Exercise ::
The entries below should appear again in your reply, word for word.

Dataset ::
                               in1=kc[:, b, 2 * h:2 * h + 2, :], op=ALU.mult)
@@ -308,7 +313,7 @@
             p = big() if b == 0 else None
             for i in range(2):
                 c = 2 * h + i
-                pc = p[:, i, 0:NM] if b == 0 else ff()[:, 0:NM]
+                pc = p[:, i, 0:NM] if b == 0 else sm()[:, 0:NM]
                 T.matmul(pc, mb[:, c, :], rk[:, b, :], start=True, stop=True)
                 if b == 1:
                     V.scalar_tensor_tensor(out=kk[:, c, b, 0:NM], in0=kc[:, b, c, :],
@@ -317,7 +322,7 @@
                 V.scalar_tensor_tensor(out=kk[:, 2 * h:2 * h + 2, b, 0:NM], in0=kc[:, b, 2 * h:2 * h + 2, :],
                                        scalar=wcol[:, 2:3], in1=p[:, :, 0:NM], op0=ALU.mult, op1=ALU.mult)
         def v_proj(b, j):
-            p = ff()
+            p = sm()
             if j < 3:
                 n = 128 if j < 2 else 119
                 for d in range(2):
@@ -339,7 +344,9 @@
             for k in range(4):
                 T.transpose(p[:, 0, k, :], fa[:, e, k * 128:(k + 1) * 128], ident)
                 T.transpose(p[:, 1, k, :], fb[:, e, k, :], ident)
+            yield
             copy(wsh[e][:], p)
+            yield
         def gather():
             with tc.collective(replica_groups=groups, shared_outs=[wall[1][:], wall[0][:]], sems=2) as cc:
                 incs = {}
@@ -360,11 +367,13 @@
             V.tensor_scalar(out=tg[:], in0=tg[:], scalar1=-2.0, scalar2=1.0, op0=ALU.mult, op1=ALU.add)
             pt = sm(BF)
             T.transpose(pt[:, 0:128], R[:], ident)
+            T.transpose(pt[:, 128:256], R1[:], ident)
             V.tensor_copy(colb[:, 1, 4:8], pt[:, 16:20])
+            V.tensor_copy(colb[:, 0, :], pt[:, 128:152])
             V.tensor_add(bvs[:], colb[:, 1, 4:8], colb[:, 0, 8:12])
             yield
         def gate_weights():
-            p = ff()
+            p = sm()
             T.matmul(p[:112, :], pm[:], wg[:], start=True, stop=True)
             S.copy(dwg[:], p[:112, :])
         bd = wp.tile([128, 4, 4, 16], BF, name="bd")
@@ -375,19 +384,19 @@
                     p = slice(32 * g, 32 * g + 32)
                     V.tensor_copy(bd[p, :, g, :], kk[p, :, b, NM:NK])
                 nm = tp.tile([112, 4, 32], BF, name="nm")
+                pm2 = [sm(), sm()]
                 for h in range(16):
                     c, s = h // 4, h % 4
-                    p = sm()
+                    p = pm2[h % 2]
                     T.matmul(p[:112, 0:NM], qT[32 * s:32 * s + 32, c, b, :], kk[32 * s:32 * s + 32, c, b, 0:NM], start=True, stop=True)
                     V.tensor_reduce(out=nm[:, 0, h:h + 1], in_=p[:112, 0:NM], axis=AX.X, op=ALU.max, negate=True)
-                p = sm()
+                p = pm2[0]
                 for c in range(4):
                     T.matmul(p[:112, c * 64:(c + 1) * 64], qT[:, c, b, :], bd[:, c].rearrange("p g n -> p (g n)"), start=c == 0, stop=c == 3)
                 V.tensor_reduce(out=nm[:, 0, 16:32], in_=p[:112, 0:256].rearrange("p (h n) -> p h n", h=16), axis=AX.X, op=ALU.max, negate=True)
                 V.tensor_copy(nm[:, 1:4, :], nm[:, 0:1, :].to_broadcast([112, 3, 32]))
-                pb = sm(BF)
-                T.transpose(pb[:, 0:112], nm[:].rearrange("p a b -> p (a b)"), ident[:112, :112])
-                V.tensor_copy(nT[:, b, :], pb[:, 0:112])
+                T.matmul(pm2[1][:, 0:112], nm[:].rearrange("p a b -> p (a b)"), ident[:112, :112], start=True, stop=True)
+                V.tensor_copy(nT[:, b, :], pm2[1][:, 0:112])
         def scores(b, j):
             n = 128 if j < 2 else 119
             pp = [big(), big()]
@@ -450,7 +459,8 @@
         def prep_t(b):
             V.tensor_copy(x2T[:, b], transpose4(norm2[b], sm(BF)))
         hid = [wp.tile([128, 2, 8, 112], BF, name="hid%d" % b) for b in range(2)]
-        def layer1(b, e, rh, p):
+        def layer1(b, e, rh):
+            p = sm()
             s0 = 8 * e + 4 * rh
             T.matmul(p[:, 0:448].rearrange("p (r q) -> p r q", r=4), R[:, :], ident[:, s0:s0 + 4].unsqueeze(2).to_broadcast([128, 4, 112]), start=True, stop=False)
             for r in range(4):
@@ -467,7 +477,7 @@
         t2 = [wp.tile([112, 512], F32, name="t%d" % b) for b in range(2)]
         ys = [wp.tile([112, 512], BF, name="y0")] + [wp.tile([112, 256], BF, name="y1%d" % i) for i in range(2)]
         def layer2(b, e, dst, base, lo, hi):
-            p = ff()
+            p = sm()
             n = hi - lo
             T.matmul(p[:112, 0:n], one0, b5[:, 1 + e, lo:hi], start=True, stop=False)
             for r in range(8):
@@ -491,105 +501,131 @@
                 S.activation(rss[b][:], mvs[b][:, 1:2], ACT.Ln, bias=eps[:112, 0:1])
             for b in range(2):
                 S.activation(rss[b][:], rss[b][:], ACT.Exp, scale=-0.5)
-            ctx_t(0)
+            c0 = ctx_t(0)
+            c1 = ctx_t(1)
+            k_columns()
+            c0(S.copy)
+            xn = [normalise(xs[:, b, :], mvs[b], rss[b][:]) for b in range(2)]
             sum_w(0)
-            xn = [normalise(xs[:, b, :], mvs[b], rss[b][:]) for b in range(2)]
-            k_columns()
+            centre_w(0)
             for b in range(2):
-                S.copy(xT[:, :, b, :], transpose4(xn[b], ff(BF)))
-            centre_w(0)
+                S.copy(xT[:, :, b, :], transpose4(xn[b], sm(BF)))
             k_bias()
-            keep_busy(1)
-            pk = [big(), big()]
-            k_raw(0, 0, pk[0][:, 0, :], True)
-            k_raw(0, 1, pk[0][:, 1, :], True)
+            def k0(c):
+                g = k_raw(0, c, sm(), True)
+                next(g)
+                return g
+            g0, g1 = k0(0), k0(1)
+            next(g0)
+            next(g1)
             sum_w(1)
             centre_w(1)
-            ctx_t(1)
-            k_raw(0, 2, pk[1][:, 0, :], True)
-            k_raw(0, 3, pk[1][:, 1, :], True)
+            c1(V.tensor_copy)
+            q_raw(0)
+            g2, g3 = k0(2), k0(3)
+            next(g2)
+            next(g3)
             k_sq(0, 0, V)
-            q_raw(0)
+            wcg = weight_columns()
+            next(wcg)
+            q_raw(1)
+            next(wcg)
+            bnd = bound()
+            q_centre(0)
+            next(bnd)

Task response ::
                               in1=kc[:, b, 2 * h:2 * h + 2, :], op=ALU.mult)
@@ -308,7 +313,7 @@
             p = big() if b == 0 else None
             for i in range(2):
                 c = 2 * h + i
-                pc = p[:, i, 0:NM] if b == 0 else ff()[:, 0:NM]
+                pc = p[:, i, 0:NM] if b == 0 else sm()[:, 0:NM]
                 T.matmul(pc, mb[:, c, :], rk[:, b, :], start=True, stop=True)
                 if b == 1:
                     V.scalar_tensor_tensor(out=kk[:, c, b, 0:NM], in0=kc[:, b, c, :],
@@ -317,7 +322,7 @@
                 V.scalar_tensor_tensor(out=kk[:, 2 * h:2 * h + 2, b, 0:NM], in0=kc[:, b, 2 * h:2 * h + 2, :],
                                        scalar=wcol[:, 2:3], in1=p[:, :, 0:NM], op0=ALU.mult, op1=ALU.mult)
         def v_proj(b, j):
-            p = ff()
+            p = sm()
             if j < 3:
                 n = 128 if j < 2 else 119
                 for d in range(2):
@@ -339,7 +344,9 @@
             for k in range(4):
                 T.transpose(p[:, 0, k, :], fa[:, e, k * 128:(k + 1) * 128], ident)
                 T.transpose(p[:, 1, k, :], fb[:, e, k, :], ident)
+            yield
             copy(wsh[e][:], p)
+            yield
         def gather():
             with tc.collective(replica_groups=groups, shared_outs=[wall[1][:], wall[0][:]], sems=2) as cc:
                 incs = {}
@@ -360,11 +367,13 @@
             V.tensor_scalar(out=tg[:], in0=tg[:], scalar1=-2.0, scalar2=1.0, op0=ALU.mult, op1=ALU.add)
             pt = sm(BF)
             T.transpose(pt[:, 0:128], R[:], ident)
+            T.transpose(pt[:, 128:256], R1[:], ident)
             V.tensor_copy(colb[:, 1, 4:8], pt[:, 16:20])
+            V.tensor_copy(colb[:, 0, :], pt[:, 128:152])
             V.tensor_add(bvs[:], colb[:, 1, 4:8], colb[:, 0, 8:12])
             yield
         def gate_weights():
-            p = ff()
+            p = sm()
             T.matmul(p[:112, :], pm[:], wg[:], start=True, stop=True)
             S.copy(dwg[:], p[:112, :])
         bd = wp.tile([128, 4, 4, 16], BF, name="bd")
@@ -375,19 +384,19 @@
                     p = slice(32 * g, 32 * g + 32)
                     V.tensor_copy(bd[p, :, g, :], kk[p, :, b, NM:NK])
                 nm = tp.tile([112, 4, 32], BF, name="nm")
+                pm2 = [sm(), sm()]
                 for h in range(16):
                     c, s = h // 4, h % 4
-                    p = sm()
+                    p = pm2[h % 2]
                     T.matmul(p[:112, 0:NM], qT[32 * s:32 * s + 32, c, b, :], kk[32 * s:32 * s + 32, c, b, 0:NM], start=True, stop=True)
                     V.tensor_reduce(out=nm[:, 0, h:h + 1], in_=p[:112, 0:NM], axis=AX.X, op=ALU.max, negate=True)
-                p = sm()
+                p = pm2[0]
                 for c in range(4):
                     T.matmul(p[:112, c * 64:(c + 1) * 64], qT[:, c, b, :], bd[:, c].rearrange("p g n -> p (g n)"), start=c == 0, stop=c == 3)
                 V.tensor_reduce(out=nm[:, 0, 16:32], in_=p[:112, 0:256].rearrange("p (h n) -> p h n", h=16), axis=AX.X, op=ALU.max, negate=True)
                 V.tensor_copy(nm[:, 1:4, :], nm[:, 0:1, :].to_broadcast([112, 3, 32]))
-                pb = sm(BF)
-                T.transpose(pb[:, 0:112], nm[:].rearrange("p a b -> p (a b)"), ident[:112, :112])
-                V.tensor_copy(nT[:, b, :], pb[:, 0:112])
+                T.matmul(pm2[1][:, 0:112], nm[:].rearrange("p a b -> p (a b)"), ident[:112, :112], start=True, stop=True)
+                V.tensor_copy(nT[:, b, :], pm2[1][:, 0:112])
         def scores(b, j):
             n = 128 if j < 2 else 119
             pp = [big(), big()]
@@ -450,7 +459,8 @@
         def prep_t(b):
             V.tensor_copy(x2T[:, b], transpose4(norm2[b], sm(BF)))
         hid = [wp.tile([128, 2, 8, 112], BF, name="hid%d" % b) for b in range(2)]
-        def layer1(b, e, rh, p):
+        def layer1(b, e, rh):
+            p = sm()
             s0 = 8 * e + 4 * rh
             T.matmul(p[:, 0:448].rearrange("p (r q) -> p r q", r=4), R[:, :], ident[:, s0:s0 + 4].unsqueeze(2).to_broadcast([128, 4, 112]), start=True, stop=False)
             for r in range(4):
@@ -467,7 +477,7 @@
         t2 = [wp.tile([112, 512], F32, name="t%d" % b) for b in range(2)]
         ys = [wp.tile([112, 512], BF, name="y0")] + [wp.tile([112, 256], BF, name="y1%d" % i) for i in range(2)]
         def layer2(b, e, dst, base, lo, hi):
-            p = ff()
+            p = sm()
             n = hi - lo
             T.matmul(p[:112, 0:n], one0, b5[:, 1 + e, lo:hi], start=True, stop=False)
             for r in range(8):
@@ -491,105 +501,131 @@
                 S.activation(rss[b][:], mvs[b][:, 1:2], ACT.Ln, bias=eps[:112, 0:1])
             for b in range(2):
                 S.activation(rss[b][:], rss[b][:], ACT.Exp, scale=-0.5)
-            ctx_t(0)
+            c0 = ctx_t(0)
+            c1 = ctx_t(1)
+            k_columns()
+            c0(S.copy)
+            xn = [normalise(xs[:, b, :], mvs[b], rss[b][:]) for b in range(2)]
             sum_w(0)
-            xn = [normalise(xs[:, b, :], mvs[b], rss[b][:]) for b in range(2)]
-            k_columns()
+            centre_w(0)
             for b in range(2):
-                S.copy(xT[:, :, b, :], transpose4(xn[b], ff(BF)))
-            centre_w(0)
+                S.copy(xT[:, :, b, :], transpose4(xn[b], sm(BF)))
             k_bias()
-            keep_busy(1)
-            pk = [big(), big()]
-            k_raw(0, 0, pk[0][:, 0, :], True)
-            k_raw(0, 1, pk[0][:, 1, :], True)
+            def k0(c):
+                g = k_raw(0, c, sm(), True)
+                next(g)
+                return g
+            g0, g1 = k0(0), k0(1)
+            next(g0)
+            next(g1)
             sum_w(1)
             centre_w(1)
-            ctx_t(1)
-            k_raw(0, 2, pk[1][:, 0, :], True)
-            k_raw(0, 3, pk[1][:, 1, :], True)
+            c1(V.tensor_copy)
+            q_raw(0)
+            g2, g3 = k0(2), k0(3)
+            next(g2)
+            next(g3)
             k_sq(0, 0, V)
-            q_raw(0)
+            wcg = weight_columns()
+            next(wcg)
+            q_raw(1)
+            next(wcg)
+            bnd = bound()
+            q_centre(0)
+            next(bnd)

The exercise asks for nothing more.